== Given entries ==

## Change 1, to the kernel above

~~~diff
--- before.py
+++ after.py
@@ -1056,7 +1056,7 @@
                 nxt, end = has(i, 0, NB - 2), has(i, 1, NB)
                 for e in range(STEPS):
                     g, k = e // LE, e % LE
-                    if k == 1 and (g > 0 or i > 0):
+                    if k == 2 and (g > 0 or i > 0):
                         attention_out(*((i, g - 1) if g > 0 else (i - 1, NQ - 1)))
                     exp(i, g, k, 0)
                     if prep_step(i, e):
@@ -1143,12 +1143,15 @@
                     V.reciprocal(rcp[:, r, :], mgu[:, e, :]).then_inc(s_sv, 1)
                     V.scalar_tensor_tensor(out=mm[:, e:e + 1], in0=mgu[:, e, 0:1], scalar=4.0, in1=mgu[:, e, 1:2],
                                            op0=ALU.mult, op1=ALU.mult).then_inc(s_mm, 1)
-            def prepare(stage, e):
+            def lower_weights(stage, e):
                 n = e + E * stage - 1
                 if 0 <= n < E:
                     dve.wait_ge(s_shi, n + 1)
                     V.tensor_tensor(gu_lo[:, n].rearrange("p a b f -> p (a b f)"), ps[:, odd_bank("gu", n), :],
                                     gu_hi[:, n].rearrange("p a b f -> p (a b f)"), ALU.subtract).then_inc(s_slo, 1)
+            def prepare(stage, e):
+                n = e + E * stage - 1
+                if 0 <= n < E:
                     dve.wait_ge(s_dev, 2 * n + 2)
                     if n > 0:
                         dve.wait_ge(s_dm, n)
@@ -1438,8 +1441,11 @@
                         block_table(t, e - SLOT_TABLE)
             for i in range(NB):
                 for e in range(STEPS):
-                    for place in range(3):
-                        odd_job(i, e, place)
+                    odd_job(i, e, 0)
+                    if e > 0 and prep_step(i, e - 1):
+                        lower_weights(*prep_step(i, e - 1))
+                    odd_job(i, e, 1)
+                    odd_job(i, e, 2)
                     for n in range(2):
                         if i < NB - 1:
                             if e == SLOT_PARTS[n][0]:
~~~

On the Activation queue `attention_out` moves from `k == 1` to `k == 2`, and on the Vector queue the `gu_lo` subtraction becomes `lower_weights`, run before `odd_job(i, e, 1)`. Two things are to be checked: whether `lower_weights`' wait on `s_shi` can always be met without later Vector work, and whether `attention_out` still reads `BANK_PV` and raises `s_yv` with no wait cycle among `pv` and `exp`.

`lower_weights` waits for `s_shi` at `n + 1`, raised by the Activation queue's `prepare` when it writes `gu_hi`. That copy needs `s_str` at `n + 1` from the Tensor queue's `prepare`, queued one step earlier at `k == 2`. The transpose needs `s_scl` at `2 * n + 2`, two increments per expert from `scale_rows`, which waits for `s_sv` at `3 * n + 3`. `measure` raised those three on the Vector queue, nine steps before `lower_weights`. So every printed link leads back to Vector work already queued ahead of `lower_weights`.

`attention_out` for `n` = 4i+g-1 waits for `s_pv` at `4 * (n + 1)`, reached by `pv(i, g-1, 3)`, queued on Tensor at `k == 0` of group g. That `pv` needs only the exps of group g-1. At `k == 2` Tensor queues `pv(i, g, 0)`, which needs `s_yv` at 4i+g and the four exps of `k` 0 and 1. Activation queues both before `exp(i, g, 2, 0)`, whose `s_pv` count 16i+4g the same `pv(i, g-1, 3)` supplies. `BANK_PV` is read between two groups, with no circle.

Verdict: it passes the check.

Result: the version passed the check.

===

* **What is required**
What lines above contain the word "stage"? Please copy each one.

* **Solution to the exercise**
-            def prepare(stage, e):
+            def lower_weights(stage, e):
                 n = e + E * stage - 1
+            def prepare(stage, e):
+                n = e + E * stage - 1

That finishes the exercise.